TO DO →
Which lines of the records below contain the string "check"? Report each of them.

(Saved data entries)
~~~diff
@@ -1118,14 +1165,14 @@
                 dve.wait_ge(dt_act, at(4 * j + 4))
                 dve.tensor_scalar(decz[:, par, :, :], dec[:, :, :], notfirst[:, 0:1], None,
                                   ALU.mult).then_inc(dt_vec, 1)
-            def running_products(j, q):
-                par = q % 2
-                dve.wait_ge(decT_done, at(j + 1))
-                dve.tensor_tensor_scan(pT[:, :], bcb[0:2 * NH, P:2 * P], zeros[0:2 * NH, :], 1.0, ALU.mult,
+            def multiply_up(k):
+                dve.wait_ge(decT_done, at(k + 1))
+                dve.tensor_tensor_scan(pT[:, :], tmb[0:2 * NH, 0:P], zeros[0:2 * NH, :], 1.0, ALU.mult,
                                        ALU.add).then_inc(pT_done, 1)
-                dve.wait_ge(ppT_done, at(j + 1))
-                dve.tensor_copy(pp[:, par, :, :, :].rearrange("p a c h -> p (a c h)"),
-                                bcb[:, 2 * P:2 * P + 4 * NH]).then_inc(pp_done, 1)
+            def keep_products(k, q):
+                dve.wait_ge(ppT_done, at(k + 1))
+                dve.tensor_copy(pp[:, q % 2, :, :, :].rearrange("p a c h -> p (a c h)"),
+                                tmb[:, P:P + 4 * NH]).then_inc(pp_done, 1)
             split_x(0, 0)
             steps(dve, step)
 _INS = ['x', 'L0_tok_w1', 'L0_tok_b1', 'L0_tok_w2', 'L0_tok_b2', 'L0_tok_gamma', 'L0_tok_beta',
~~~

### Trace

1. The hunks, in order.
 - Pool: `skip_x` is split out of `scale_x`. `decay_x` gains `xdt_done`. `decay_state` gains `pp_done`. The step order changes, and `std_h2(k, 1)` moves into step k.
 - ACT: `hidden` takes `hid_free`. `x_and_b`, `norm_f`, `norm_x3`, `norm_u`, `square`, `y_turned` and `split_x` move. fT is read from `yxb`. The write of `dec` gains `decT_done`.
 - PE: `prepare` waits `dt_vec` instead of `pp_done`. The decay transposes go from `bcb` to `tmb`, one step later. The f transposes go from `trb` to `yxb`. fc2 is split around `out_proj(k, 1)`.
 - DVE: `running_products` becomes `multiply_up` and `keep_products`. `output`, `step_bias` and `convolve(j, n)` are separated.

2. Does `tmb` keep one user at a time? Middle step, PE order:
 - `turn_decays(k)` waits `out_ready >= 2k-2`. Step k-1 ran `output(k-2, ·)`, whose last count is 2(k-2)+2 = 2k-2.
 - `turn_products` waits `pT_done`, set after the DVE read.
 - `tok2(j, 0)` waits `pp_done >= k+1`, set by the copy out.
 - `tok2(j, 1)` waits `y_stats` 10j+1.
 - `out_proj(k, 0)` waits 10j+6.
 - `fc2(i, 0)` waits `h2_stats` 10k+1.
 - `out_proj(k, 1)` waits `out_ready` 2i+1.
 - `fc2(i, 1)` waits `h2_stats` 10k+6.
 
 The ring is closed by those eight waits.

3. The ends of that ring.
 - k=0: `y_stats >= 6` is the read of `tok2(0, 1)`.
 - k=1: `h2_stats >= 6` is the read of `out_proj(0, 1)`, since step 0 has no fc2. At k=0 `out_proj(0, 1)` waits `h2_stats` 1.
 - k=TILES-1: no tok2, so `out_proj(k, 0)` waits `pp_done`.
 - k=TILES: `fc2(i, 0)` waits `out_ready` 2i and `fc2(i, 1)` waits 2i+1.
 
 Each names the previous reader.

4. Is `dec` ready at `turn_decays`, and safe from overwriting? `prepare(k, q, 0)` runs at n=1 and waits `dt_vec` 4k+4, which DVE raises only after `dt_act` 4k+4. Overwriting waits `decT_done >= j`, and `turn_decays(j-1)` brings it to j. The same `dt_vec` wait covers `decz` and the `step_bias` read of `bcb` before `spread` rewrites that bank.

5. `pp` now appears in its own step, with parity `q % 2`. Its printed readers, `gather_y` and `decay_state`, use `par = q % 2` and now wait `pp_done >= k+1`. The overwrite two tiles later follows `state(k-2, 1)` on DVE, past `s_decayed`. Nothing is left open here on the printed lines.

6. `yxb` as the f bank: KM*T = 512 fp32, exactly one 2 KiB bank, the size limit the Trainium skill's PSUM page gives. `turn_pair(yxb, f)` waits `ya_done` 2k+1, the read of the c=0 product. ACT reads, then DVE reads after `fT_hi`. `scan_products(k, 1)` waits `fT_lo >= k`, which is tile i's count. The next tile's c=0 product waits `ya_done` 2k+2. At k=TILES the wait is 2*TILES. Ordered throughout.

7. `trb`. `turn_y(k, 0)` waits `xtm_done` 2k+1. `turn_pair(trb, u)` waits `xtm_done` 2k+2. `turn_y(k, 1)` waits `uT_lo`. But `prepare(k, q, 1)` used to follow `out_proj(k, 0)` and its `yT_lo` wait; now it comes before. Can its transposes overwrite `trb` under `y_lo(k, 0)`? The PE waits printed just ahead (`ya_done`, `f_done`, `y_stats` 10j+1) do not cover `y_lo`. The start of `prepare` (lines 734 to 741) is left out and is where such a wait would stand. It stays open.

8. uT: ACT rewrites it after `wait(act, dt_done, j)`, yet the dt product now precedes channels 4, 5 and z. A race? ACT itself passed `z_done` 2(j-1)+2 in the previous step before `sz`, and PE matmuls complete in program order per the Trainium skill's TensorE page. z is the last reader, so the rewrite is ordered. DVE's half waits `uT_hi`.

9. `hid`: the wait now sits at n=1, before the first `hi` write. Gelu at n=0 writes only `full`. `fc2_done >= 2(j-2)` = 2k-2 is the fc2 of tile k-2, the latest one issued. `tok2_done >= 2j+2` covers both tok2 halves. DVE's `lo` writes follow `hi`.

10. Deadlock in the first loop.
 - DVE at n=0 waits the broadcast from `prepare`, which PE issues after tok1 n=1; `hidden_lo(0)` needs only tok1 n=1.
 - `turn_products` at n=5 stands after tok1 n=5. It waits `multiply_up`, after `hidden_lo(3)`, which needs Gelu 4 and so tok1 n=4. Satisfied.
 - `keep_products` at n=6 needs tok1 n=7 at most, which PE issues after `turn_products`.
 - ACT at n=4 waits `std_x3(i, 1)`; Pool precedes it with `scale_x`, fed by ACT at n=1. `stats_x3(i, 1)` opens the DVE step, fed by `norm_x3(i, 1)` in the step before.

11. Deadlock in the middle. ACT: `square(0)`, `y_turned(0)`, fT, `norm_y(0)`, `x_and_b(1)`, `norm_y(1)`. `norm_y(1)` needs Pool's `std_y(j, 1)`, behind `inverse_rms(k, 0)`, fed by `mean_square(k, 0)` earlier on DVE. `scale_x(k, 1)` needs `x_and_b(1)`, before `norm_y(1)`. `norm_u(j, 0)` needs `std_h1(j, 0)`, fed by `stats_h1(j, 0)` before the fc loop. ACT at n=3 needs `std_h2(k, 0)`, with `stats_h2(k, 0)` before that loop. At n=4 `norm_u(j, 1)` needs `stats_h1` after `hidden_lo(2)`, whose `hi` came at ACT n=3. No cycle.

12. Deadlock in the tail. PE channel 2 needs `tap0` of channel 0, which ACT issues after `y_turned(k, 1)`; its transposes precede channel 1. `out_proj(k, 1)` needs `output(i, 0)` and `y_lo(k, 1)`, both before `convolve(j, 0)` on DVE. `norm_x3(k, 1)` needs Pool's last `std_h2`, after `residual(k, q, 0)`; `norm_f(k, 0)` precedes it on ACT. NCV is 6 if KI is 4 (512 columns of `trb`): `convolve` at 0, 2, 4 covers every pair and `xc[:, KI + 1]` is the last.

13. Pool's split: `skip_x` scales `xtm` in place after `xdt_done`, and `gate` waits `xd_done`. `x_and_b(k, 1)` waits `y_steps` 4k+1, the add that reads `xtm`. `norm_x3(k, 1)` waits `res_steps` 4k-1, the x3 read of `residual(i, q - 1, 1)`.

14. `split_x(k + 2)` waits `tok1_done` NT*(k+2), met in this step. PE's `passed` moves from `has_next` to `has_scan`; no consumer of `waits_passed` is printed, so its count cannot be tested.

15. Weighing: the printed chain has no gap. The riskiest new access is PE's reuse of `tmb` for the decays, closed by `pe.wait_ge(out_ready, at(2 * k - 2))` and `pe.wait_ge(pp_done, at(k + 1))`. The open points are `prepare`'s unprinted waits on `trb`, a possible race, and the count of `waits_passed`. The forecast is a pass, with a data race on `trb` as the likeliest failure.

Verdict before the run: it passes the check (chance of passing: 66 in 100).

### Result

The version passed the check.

OUTPUT FOR THIS EXERCISE →
Verdict before the run: it passes the check (chance of passing: 66 in 100).
The version passed the check.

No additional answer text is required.